**Required action:** Reduce the material below to its lines containing "events".

**Provided entries:**
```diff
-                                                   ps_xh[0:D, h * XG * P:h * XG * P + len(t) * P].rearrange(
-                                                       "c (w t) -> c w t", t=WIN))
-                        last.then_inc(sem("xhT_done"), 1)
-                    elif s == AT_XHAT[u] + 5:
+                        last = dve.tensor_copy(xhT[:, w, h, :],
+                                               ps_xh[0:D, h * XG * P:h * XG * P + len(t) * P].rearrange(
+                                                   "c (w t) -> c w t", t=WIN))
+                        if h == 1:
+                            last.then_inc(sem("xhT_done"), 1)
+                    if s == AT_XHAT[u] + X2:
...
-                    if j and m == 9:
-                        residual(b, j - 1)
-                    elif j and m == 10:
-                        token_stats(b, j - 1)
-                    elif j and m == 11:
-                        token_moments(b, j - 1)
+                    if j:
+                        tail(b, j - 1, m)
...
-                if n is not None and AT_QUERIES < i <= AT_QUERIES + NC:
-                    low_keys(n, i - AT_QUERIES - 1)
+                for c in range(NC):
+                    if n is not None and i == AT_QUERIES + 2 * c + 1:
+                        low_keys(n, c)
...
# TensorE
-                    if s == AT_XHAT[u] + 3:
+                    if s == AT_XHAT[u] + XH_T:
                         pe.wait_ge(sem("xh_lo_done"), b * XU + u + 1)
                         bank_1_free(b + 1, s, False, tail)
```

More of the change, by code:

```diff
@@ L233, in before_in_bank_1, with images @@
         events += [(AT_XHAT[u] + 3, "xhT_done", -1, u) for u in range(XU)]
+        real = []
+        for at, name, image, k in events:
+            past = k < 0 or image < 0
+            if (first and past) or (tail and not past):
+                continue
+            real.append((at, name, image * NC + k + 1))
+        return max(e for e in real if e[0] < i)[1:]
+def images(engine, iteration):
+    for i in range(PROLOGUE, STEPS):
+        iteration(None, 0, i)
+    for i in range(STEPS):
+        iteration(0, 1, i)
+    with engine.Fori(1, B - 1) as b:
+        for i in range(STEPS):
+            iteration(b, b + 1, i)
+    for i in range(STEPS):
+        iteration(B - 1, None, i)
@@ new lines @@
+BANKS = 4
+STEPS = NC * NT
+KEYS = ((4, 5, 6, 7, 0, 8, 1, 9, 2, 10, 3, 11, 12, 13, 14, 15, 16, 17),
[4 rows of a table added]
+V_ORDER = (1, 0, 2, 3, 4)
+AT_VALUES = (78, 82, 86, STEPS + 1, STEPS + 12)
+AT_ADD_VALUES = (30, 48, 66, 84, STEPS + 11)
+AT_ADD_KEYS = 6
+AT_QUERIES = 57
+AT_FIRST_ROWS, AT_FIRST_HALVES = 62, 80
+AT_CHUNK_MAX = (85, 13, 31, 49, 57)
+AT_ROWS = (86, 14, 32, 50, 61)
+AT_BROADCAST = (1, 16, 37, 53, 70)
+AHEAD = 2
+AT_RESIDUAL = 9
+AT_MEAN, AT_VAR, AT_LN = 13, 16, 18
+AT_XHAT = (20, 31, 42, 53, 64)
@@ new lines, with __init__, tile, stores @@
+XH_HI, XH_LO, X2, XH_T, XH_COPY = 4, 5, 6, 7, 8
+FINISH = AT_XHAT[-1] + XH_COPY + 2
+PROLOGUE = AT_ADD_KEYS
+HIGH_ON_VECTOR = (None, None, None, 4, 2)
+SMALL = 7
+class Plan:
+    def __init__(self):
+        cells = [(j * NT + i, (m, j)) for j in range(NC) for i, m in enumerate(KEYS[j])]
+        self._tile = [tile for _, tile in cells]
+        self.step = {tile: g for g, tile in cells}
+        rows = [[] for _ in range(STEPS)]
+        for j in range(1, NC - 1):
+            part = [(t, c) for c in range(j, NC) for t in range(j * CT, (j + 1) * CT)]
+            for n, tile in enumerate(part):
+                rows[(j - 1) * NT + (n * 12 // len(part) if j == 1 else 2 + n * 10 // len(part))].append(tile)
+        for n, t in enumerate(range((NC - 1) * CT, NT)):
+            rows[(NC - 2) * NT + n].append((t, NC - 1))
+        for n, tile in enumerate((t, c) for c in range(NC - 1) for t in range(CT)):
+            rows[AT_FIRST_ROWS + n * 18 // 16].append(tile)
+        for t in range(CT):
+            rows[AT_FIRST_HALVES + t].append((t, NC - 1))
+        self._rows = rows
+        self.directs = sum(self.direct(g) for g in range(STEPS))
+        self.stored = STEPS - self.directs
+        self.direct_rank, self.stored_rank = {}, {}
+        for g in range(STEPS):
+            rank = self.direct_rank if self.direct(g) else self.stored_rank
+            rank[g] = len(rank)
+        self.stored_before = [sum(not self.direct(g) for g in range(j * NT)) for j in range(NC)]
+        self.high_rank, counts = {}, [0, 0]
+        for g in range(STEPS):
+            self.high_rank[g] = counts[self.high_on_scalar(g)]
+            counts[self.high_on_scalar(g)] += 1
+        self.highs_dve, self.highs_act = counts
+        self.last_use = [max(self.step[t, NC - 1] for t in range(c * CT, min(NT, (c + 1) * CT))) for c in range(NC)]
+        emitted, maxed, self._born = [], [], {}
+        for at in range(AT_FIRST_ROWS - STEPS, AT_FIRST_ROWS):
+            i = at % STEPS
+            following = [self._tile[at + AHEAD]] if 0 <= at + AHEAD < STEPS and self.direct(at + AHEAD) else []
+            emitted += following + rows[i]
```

**Output of the task:**
         events += [(AT_XHAT[u] + 3, "xhT_done", -1, u) for u in range(XU)]
+        for at, name, image, k in events:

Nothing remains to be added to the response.